[Aptitude-devel] apt vs. SSD computers

Daniel Hartwig mandyke at gmail.com
Tue Dec 11 01:14:39 GMT 2012


TL;DR: aptitude is an order of magnitude slower than apt in startup
and shutdown times and it is a long known fact.  IMO solvable, see
below and discussions on the BTS for ideas.  If this disturbs you, use
apt-get where ever you can or run interactively.

One of these days I'm going to chop [these] in to little [FAQs]!

On 11 December 2012 07:18, Axel Beckert <abe at debian.org> wrote:
>> > OK, Bob, (sorry Otto) here's what happens when we hit Y to aptitude's
>> >
>> > "No packages will be installed, upgraded, or removed.
>> > 0 packages upgraded, 0 newly installed, 0 to remove and 0 not upgraded.
>> > Need to get 0 B of archives. After unpacking 0 B will be used.
>> > Do you want to continue? [Y/n/?]"
>> >
>> > Which is the slowest thing I can recreate today.
>> > (It takes 28 seconds to do one big no-op.)

Should be a no-op, actually is not.  Currently aptitude will save it's
database of package states after most commands, whether it has done
something or not.  This is stored on disk in a textual format, so
reading and writing it take non-trivial amounts of time.

Some times, aptitude will also write and /re-read/ the database after an
operation.  Yes, really. :-(

[1] <http://bugs.debian.org/312920#30>

>
> Same here (EeePC 701, 680 MHz, 2 GB of RAM):
>
> aptitude full-upgrade  17.87s user 3.23s system 75% cpu 27.927 total
>
> (Fine for me though. I've got far slower boxes on which I run aptitude
> and are still happy with it. Of course I wouldn't mind if it would be
> faster though. :-)
>
>> I find aptitude to be extremely slow on any machine.

There are two areas where aptitude is much slower than apt.

APT uses a binary cache file for it's database of package states, so
does not have to compute or read much on startup.  Aptitude currently
scans in a textual database on every startup (and writes, re-reads on
shutdown as mentioned before).  In theory aptitude could also use
binary cache, although this is not desirable until the various issues
[2, 3] with package states have been resolved.

[2] <http://bugs.debian.org/137771>
[3] <http://bugs.debian.org/638049>

The aptitude problem resolver AKA dependency solver performs an
exhaustive search over all options.  Although it attempts to
prioritize optimal search paths and will return early, it remains more
complex than apt's solver.  This only comes in to play when there are
conflicts or broken backages.

>
> Depends. It get's annoyingly slow due to swapping below 64 MB of RAM.
> But above, it's IMHO generally fine for what it does.
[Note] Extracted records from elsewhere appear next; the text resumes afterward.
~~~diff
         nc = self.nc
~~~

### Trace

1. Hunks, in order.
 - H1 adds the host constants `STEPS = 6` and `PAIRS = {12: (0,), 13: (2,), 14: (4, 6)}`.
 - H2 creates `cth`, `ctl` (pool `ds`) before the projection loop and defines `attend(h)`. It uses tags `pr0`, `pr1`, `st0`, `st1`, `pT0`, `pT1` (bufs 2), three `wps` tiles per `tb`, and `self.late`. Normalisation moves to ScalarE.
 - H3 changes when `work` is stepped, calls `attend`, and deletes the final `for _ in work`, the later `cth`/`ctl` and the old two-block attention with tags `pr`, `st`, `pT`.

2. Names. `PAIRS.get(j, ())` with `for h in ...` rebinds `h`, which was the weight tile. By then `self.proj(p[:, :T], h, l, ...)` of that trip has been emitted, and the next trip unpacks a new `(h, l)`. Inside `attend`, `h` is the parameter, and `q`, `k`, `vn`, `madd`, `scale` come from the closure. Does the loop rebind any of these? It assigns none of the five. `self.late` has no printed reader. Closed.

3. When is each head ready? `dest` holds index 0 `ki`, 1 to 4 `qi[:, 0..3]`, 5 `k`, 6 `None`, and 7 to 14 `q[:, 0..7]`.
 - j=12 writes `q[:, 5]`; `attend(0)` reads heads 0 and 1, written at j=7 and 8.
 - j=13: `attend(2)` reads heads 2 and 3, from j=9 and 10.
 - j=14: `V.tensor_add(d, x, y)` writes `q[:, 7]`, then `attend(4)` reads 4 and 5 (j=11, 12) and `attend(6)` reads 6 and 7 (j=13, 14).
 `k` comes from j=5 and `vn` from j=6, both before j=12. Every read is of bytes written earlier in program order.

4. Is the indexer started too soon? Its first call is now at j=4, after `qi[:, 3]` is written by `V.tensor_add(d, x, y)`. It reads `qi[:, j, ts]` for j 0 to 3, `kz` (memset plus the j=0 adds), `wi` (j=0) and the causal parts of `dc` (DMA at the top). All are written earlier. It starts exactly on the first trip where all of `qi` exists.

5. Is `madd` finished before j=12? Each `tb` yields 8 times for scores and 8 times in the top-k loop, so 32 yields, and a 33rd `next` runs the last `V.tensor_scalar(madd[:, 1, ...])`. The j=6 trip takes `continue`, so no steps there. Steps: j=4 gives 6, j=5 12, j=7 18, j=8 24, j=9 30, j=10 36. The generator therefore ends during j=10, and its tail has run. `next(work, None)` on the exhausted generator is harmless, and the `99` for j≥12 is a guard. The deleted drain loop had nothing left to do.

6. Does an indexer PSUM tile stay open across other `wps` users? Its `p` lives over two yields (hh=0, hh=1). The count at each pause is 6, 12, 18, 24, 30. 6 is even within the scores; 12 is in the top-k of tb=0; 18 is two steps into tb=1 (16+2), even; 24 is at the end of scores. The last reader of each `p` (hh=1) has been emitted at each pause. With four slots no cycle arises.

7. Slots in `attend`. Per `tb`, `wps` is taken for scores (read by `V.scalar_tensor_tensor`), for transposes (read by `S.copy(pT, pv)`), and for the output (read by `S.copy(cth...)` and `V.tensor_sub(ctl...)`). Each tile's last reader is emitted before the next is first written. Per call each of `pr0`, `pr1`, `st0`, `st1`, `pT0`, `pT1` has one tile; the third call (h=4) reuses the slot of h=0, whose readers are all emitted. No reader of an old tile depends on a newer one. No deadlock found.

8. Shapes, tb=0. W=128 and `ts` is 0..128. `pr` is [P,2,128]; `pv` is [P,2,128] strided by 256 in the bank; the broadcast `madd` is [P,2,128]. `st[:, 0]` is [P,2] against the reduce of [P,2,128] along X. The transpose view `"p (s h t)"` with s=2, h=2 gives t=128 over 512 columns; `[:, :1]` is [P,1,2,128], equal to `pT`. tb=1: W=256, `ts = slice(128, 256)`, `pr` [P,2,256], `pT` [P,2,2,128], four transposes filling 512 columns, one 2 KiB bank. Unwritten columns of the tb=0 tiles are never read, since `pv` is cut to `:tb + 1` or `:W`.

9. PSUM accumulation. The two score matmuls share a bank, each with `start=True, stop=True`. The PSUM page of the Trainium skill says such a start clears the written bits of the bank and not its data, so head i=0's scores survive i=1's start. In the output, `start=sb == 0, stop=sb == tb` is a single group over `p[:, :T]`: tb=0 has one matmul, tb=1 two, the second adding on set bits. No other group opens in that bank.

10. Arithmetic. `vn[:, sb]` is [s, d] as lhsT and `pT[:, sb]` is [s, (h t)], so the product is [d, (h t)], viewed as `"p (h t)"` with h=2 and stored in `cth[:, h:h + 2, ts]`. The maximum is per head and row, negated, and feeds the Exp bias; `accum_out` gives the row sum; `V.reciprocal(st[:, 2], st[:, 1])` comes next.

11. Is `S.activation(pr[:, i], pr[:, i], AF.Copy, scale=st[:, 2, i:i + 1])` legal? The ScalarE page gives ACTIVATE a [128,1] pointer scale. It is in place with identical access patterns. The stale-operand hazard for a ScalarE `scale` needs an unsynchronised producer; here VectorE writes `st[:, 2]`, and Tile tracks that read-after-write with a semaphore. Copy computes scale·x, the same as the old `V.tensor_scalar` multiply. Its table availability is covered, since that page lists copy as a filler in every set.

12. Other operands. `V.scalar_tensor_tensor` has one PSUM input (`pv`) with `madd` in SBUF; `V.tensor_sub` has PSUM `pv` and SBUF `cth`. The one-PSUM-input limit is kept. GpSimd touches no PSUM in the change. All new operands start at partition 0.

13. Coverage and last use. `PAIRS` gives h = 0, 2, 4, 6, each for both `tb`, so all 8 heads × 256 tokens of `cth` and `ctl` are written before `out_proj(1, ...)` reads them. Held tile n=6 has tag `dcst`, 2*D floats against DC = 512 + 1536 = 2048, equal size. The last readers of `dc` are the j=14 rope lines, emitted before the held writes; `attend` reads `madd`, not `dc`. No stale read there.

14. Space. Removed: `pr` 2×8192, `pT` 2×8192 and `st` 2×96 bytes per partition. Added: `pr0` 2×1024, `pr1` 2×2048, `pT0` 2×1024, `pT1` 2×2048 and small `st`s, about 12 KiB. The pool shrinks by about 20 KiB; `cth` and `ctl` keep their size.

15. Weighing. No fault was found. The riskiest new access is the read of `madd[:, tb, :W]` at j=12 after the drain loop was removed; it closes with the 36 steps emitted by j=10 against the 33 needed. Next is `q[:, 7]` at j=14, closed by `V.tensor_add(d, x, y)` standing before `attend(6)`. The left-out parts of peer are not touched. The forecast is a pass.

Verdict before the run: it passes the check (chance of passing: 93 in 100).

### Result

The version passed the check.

Yes, and most package management operations are relatively infrequent.
The command line the performance compared to apt-get is notably poor,
but that is largely tied to startup costs that become irrelevant
in the interactive interface.

None-the-less, this is high on the list of priorities but lower than
issues related to auto-installed and held packages.

If you like to use aptitude most of the time but are disturbed that
“aptitude upgrade” takes tens of seconds, then use apt-get for that
operation, it is practically equivalent.  If it presents to you some
long list of installs and potential conflicts, then you can abort
and swap to aptitude.  Likewise for basic “install package-foo”
operations.  Be smart about it!

… or send a big patch; we like the big patch.